Hi PAML users,
I am looking for positively selected sites in plant color genes and have a question about the output site classes in CodeML site models M2a, M8 (PAML 4.7a). My control file is based on the example HIVenvSweden dataset (thus, model = 0, NSsites = 0 1 2 7 8). I can replicate the results from the HIV example just fine. However, when I run my own data, the final site class for positively selected sites (in M2a, M8) is always w = 1.0000, never higher (such that w>1).
For example, the output for M2a has two w = 1.0000 classes, even though I would have expected both a neutral (w = 1.0000 p: 0.187) category AND a positive selection category (w>1, and if there was no positive selection, p: would equal 0.00).
Model M2a
dN/dS (w) for site classes (K=3)
p: 0.74765 0.18752
0.06483
w: 0.10420 1.00000
1.00000
Similarly, the output for M7, M8 are as follows, and there is no 11th category in M8 where w>1.0.
Model M7
dN/dS
(w) for site classes (K=10)
p: 0.10000 0.10000 0.10000
0.10000 0.10000 0.10000
0.10000 0.10000 0.10000
0.10000
w: 0.00061 0.00874
0.03020 0.06849 0.12659
0.20743 0.31426 0.45121
0.62451 0.84781
Model M8
dN/dS
(w) for site classes (K=11)
p: 0.09101 0.09101
0.09101 0.09101 0.09101
0.09101 0.09101 0.09101
0.09101 0.09101 0.08989
w: 0.00162 0.01263
0.03321 0.06354 0.10457
0.15811 0.22741 0.31857
0.44538 0.65602 1.00000
Bayes Empirical Bayes (BEB) analysis (Yang, Wong & Nielsen 2005. Mol. Biol. Evol. 22:1107-1118)

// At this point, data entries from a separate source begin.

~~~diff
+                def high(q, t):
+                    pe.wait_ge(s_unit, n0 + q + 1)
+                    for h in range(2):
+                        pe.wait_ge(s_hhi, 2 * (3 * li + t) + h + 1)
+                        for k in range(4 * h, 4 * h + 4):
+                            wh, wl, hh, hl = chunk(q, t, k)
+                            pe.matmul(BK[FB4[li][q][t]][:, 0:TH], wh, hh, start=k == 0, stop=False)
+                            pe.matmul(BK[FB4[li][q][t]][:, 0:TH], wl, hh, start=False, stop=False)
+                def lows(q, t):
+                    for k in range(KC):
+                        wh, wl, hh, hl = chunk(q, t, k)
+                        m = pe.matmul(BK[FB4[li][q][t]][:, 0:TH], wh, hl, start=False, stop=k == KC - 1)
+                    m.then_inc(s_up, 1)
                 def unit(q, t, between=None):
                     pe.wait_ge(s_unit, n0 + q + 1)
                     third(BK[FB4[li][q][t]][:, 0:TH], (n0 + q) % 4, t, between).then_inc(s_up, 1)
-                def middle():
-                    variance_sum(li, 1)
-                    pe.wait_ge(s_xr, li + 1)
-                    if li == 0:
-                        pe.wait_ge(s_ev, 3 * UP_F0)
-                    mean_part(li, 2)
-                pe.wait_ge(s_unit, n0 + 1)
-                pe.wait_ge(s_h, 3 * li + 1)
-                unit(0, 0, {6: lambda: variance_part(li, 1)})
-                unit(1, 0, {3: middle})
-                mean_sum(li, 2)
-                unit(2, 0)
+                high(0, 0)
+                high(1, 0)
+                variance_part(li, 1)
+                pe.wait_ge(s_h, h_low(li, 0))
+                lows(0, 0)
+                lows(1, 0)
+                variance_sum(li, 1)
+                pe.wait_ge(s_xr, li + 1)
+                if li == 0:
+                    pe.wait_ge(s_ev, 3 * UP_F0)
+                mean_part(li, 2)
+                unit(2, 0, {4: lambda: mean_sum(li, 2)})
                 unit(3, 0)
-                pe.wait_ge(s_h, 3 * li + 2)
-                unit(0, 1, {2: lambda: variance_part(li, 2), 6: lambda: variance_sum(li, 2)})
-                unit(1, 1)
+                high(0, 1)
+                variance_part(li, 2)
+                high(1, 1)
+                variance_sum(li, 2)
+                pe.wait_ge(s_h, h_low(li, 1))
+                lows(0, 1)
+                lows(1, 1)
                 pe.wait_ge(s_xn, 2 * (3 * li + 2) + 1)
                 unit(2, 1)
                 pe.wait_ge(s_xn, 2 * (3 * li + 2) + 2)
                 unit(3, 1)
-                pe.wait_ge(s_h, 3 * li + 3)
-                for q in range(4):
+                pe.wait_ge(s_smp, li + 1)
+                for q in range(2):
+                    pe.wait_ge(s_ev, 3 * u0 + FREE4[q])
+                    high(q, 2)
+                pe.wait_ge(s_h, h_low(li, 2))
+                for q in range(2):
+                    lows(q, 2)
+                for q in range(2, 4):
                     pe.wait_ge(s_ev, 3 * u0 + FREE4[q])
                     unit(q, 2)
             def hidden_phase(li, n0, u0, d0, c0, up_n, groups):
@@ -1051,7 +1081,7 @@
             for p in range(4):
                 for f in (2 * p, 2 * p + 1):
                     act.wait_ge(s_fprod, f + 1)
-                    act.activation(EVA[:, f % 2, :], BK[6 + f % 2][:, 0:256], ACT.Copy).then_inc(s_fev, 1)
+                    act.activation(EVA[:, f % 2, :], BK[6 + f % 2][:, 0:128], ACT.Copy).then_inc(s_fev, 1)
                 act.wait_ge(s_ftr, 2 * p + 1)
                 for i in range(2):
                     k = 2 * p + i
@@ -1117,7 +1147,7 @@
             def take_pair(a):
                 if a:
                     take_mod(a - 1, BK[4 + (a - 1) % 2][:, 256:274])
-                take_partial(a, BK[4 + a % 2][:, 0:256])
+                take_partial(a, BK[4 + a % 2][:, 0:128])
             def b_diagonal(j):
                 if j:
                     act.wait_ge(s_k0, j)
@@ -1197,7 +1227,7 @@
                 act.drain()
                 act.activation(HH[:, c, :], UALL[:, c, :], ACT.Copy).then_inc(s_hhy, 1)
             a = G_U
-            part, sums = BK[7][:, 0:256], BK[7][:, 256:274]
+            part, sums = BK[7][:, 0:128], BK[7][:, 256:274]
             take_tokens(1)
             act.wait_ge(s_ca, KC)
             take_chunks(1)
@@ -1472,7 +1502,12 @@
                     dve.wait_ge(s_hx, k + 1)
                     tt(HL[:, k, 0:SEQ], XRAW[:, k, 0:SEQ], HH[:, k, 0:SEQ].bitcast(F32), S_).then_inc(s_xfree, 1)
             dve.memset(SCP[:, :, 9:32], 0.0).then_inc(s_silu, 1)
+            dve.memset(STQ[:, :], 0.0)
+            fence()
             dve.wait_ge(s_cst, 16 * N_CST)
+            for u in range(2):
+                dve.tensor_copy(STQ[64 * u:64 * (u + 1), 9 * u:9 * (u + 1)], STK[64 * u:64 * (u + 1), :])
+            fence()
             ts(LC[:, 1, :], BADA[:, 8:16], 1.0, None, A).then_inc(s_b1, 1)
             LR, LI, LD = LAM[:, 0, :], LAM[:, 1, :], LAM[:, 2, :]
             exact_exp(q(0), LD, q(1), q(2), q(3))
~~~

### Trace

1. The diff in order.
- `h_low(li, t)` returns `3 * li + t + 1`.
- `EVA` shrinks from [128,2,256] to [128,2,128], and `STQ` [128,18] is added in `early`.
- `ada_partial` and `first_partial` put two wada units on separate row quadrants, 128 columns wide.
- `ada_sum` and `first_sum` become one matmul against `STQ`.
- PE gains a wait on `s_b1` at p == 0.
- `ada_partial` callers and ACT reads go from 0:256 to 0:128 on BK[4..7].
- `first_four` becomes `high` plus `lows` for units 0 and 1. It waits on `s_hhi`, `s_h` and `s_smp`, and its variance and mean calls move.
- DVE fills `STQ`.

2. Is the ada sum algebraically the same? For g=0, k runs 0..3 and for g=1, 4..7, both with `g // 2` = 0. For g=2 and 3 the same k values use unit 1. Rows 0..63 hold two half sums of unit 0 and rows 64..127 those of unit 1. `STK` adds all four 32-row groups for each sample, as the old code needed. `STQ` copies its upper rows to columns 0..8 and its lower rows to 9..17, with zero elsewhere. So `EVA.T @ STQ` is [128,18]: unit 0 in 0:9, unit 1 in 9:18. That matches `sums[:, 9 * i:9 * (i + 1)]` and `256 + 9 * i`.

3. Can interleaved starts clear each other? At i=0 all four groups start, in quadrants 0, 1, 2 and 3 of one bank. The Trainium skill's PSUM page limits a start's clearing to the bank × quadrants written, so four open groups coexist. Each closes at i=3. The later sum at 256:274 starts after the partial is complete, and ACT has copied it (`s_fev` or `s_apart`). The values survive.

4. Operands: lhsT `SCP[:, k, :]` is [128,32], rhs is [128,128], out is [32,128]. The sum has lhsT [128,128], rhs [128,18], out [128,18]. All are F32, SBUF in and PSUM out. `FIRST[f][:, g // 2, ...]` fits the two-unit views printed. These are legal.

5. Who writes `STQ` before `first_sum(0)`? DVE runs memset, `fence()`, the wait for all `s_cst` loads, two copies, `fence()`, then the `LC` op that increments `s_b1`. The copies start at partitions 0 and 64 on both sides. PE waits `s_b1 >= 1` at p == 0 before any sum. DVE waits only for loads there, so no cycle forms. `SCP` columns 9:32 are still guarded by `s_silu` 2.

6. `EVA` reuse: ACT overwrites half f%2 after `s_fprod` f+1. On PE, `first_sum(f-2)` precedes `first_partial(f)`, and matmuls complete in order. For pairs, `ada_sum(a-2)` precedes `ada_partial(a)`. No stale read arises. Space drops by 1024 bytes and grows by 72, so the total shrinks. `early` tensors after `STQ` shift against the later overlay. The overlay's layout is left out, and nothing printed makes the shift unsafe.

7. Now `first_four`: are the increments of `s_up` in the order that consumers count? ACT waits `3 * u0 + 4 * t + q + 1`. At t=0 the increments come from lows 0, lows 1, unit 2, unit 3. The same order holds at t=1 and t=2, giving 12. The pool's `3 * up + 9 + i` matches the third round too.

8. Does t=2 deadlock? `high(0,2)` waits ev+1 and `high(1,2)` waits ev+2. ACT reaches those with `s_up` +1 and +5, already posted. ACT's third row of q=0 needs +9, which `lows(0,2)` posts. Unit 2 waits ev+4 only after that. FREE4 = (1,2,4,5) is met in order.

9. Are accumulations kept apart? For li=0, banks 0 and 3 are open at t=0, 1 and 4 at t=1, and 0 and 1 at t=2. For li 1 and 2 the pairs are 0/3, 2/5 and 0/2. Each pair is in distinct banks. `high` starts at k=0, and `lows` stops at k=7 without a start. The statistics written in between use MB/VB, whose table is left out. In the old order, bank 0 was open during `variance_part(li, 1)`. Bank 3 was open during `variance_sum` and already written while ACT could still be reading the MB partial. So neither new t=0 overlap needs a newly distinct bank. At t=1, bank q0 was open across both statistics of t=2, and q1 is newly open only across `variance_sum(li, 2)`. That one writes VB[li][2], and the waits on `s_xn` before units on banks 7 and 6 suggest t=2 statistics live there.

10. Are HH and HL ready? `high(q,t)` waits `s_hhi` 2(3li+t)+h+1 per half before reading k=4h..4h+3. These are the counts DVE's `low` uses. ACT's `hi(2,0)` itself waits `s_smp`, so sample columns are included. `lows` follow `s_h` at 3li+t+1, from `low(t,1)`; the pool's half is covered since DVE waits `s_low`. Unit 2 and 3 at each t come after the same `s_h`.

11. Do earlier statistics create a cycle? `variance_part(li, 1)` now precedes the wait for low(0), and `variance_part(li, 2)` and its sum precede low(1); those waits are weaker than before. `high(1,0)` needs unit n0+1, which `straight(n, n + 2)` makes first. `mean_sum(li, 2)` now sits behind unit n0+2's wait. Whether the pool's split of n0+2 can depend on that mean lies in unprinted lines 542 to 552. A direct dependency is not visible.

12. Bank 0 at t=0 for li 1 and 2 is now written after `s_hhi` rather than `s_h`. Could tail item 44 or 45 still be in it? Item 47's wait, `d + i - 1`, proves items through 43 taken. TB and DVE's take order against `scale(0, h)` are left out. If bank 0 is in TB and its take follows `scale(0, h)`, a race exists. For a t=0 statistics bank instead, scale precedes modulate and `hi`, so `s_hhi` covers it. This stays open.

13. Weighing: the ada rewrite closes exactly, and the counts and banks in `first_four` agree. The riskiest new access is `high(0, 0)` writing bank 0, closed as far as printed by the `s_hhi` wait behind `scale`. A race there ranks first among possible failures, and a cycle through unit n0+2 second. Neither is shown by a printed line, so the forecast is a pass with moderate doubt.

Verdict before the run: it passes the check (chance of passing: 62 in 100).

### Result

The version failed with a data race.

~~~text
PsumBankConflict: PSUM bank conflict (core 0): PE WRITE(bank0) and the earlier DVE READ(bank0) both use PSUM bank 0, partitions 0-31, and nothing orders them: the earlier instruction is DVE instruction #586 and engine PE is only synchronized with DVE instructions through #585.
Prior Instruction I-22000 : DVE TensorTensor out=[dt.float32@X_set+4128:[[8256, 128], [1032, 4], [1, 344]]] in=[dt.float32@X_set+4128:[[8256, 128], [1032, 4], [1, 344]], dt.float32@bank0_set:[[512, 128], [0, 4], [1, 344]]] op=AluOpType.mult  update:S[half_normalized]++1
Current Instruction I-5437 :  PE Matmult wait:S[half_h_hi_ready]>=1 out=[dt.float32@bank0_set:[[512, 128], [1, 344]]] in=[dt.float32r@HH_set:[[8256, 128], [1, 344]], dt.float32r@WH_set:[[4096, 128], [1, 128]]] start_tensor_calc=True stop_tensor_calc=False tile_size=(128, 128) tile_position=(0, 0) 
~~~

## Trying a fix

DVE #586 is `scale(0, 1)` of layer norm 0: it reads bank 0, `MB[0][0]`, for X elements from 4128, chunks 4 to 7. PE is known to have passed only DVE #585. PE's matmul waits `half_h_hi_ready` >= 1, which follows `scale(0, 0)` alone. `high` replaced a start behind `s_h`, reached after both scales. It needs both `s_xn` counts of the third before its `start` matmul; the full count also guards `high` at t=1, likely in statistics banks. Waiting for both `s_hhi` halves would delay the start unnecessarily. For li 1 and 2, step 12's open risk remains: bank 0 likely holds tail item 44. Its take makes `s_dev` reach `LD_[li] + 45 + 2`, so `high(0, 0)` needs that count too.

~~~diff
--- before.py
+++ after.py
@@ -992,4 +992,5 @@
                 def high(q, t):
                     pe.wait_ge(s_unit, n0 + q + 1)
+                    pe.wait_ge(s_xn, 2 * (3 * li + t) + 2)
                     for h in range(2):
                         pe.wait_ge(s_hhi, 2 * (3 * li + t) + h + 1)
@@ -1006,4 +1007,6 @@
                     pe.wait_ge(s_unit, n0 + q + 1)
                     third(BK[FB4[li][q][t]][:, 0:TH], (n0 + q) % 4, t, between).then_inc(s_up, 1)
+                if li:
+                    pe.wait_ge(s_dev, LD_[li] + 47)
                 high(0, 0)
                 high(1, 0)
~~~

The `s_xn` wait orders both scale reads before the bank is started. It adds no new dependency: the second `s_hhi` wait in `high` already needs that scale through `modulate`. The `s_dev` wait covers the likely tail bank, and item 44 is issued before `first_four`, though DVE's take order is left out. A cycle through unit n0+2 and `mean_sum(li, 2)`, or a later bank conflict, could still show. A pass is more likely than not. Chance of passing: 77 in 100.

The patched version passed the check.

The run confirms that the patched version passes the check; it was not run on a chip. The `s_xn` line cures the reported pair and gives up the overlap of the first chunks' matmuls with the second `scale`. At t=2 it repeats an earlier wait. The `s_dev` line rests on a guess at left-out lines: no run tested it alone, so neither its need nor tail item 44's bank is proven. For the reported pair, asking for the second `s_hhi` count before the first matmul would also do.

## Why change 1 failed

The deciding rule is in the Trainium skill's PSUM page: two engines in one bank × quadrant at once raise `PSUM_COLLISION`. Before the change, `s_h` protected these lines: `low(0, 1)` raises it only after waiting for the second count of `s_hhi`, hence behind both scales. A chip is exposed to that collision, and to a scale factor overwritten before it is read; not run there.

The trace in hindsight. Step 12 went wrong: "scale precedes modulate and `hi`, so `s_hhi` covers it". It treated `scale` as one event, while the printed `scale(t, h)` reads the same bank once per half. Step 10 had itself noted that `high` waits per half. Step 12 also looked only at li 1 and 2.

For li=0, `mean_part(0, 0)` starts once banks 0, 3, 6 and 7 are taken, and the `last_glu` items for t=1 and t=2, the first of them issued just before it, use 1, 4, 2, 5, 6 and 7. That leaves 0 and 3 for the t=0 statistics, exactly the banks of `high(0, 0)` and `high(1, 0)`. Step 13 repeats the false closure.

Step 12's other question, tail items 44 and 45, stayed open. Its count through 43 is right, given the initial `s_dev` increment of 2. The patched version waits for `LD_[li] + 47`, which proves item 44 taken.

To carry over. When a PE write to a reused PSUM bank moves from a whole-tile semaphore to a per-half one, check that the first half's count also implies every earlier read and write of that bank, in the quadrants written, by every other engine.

Positively selected sites (*: P>95%; **: P>99%)
Pr(w>1) post mean +- SE for w
18 T 0.590 1.764 +- 1.413
Is it simply the case that there is no significant positive selection detected, and so the output will never show a category where w>1? (e.g. In the case of M2a, is the third site class constrained to a value of w>1, so that if there’s no positive selection and if codeml doesn’t estimate an w value of >1, then it automatically outputs exactly 1.0000 again?)
If anyone has any thoughts on this, that would be much appreciated - thanks!